Quantization is implemented through a two-part procedure. The first part involves vector-wise quantization, where a separate normalization constant is used for each inner product in the matrix multiplication. This allows for most of the features to be quantized effectively.

However, there are often outlier features that require more precision. These outliers are handled through a mixed-precision decomposition scheme, which isolates the outlier feature dimensions into a 16-bit matrix multiplication, while still allowing more than 99.9% of values to be multiplied in 8-bit. This two-part procedure is referred to as LLM.int8().

Quantization is a powerful tool for reducing the size of large language models. A billion parameter 16/32-bit model checkpoint can be loaded, converted to Int8, and used immediately without performance degradation. This is made possible by understanding and working around properties of highly systematic emergent features in transformer language models that dominate attention and transformer predictive performance.

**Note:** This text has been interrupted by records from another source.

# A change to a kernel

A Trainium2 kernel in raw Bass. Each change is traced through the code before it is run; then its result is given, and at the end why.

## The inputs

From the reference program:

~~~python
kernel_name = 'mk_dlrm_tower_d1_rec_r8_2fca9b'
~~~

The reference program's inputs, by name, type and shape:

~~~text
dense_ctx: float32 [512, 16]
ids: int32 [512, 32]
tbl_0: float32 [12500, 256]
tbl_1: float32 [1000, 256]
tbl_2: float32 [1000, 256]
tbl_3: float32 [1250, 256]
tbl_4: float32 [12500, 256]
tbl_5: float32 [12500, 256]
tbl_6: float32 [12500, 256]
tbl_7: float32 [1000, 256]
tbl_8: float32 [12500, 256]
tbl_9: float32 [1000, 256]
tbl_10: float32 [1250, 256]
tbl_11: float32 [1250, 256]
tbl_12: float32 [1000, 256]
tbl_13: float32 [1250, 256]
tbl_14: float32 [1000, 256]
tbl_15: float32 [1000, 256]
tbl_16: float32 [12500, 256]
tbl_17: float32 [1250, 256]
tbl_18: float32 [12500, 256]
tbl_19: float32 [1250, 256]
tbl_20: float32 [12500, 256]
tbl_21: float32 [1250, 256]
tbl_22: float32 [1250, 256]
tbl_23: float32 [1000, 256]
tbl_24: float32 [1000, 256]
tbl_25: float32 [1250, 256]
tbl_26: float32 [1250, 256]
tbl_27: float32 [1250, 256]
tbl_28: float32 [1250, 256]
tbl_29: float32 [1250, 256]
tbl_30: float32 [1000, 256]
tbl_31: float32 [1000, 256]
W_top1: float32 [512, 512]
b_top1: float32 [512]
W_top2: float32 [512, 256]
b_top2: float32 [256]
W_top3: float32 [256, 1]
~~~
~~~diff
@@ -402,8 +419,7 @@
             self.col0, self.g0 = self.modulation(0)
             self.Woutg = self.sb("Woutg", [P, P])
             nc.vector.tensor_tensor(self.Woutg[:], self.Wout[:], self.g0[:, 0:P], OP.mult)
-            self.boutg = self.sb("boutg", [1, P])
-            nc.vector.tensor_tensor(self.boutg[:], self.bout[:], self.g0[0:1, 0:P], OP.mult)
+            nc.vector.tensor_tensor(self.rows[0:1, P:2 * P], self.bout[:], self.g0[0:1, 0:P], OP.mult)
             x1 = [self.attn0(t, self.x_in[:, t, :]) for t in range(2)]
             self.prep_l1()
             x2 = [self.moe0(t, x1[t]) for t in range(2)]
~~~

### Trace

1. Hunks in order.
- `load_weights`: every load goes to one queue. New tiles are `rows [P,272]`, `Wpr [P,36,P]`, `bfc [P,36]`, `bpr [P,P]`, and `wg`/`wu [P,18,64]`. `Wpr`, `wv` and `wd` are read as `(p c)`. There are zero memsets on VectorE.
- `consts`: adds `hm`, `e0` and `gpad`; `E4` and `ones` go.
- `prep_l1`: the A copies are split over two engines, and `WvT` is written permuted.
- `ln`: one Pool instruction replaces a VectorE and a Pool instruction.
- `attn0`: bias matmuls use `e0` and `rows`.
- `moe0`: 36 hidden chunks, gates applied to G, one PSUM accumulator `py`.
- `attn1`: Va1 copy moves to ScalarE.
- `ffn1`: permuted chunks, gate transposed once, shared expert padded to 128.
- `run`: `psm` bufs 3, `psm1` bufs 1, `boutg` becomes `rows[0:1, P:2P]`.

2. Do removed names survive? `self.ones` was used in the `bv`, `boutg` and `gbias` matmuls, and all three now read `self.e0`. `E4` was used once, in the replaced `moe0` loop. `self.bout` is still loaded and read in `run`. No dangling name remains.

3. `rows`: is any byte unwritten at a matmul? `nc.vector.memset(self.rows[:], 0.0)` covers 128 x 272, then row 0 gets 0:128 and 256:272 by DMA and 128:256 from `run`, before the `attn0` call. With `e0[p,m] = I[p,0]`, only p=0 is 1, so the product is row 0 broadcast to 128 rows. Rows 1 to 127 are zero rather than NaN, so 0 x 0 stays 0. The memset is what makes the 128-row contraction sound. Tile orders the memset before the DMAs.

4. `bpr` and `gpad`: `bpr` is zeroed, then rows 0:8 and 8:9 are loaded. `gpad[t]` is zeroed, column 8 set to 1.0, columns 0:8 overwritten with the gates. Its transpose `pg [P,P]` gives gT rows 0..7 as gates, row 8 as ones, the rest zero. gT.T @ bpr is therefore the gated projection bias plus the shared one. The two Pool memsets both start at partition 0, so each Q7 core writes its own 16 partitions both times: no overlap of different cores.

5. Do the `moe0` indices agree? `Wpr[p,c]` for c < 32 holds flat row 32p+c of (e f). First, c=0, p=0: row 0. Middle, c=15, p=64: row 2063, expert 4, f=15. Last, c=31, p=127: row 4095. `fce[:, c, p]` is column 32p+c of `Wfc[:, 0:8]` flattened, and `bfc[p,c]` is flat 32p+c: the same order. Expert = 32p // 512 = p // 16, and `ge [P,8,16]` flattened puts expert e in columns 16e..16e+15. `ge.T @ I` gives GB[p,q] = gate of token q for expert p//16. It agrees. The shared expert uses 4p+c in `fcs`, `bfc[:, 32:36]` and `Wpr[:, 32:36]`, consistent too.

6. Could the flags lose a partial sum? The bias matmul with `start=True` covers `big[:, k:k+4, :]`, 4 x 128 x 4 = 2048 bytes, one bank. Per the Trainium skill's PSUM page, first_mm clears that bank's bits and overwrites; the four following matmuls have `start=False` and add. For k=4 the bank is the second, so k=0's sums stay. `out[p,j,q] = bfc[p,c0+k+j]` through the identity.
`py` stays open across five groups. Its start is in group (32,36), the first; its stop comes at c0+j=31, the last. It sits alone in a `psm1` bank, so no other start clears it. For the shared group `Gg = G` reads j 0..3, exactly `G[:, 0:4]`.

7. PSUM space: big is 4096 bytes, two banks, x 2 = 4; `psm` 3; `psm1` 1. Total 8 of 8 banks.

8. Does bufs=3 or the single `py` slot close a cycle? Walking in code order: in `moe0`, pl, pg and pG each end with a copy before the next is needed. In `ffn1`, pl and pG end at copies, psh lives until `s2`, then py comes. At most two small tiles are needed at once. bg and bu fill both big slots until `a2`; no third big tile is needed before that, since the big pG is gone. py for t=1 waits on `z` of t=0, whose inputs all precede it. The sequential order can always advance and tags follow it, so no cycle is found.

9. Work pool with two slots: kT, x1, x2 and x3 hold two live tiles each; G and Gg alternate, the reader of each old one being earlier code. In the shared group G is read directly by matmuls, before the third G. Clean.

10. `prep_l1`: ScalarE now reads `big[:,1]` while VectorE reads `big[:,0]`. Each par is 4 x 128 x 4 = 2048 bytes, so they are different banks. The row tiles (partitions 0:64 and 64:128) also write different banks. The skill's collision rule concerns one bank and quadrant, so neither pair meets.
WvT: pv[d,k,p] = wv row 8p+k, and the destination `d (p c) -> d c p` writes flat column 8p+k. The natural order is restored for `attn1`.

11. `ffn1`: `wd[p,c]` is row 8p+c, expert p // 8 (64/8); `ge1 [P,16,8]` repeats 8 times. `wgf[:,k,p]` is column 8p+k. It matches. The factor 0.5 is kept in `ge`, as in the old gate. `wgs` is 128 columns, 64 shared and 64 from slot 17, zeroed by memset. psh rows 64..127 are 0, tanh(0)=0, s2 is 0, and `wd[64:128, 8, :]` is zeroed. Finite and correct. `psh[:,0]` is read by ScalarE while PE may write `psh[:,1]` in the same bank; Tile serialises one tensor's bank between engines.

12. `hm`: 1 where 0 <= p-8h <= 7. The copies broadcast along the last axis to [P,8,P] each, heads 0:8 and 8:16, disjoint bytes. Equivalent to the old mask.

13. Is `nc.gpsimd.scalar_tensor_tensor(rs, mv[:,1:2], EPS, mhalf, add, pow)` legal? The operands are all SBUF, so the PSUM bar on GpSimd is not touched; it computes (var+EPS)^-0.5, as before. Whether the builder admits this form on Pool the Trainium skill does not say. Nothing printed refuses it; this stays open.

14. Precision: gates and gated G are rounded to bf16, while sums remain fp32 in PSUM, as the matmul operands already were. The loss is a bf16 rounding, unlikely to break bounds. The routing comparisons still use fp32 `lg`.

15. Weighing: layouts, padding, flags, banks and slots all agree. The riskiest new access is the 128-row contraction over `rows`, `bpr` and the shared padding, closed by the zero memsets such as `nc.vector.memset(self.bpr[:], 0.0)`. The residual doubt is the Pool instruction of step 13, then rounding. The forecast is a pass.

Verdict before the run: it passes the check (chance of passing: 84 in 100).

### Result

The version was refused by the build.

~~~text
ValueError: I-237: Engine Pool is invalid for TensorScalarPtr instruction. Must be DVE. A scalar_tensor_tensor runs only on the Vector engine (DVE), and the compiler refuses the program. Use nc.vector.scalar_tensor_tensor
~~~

As we scale models, outlier features with large magnitudes emerge and strongly affect all layers and their quantization. These outlier features are highly systematic and only representing at most 7 unique feature dimensions. By using LLM.int8(), we can perform inference in LLMs with up to 175B parameters without any performance degradation.

While quantization is a powerful tool for reducing model sizes, it's important to note that as models continue to grow in capability, we should not expect their sizes to shrink proportionally. There will likely be a minimum size per capability, and quantization will probably be the only viable method for reducing model size dramatically without compromising the subject LLM.

Quantization is a promising technique for making large language models more accessible. By reducing the precision of the weights in these models, we can significantly decrease their memory footprint without significantly compromising their performance. This makes it possible to use very large models, such as those with up to 175B parameters, on a single server with consumer GPUs. As the field of AI continues to evolve, techniques like quantization will be crucial for ensuring that the benefits of large language models are accessible to as many users as possible.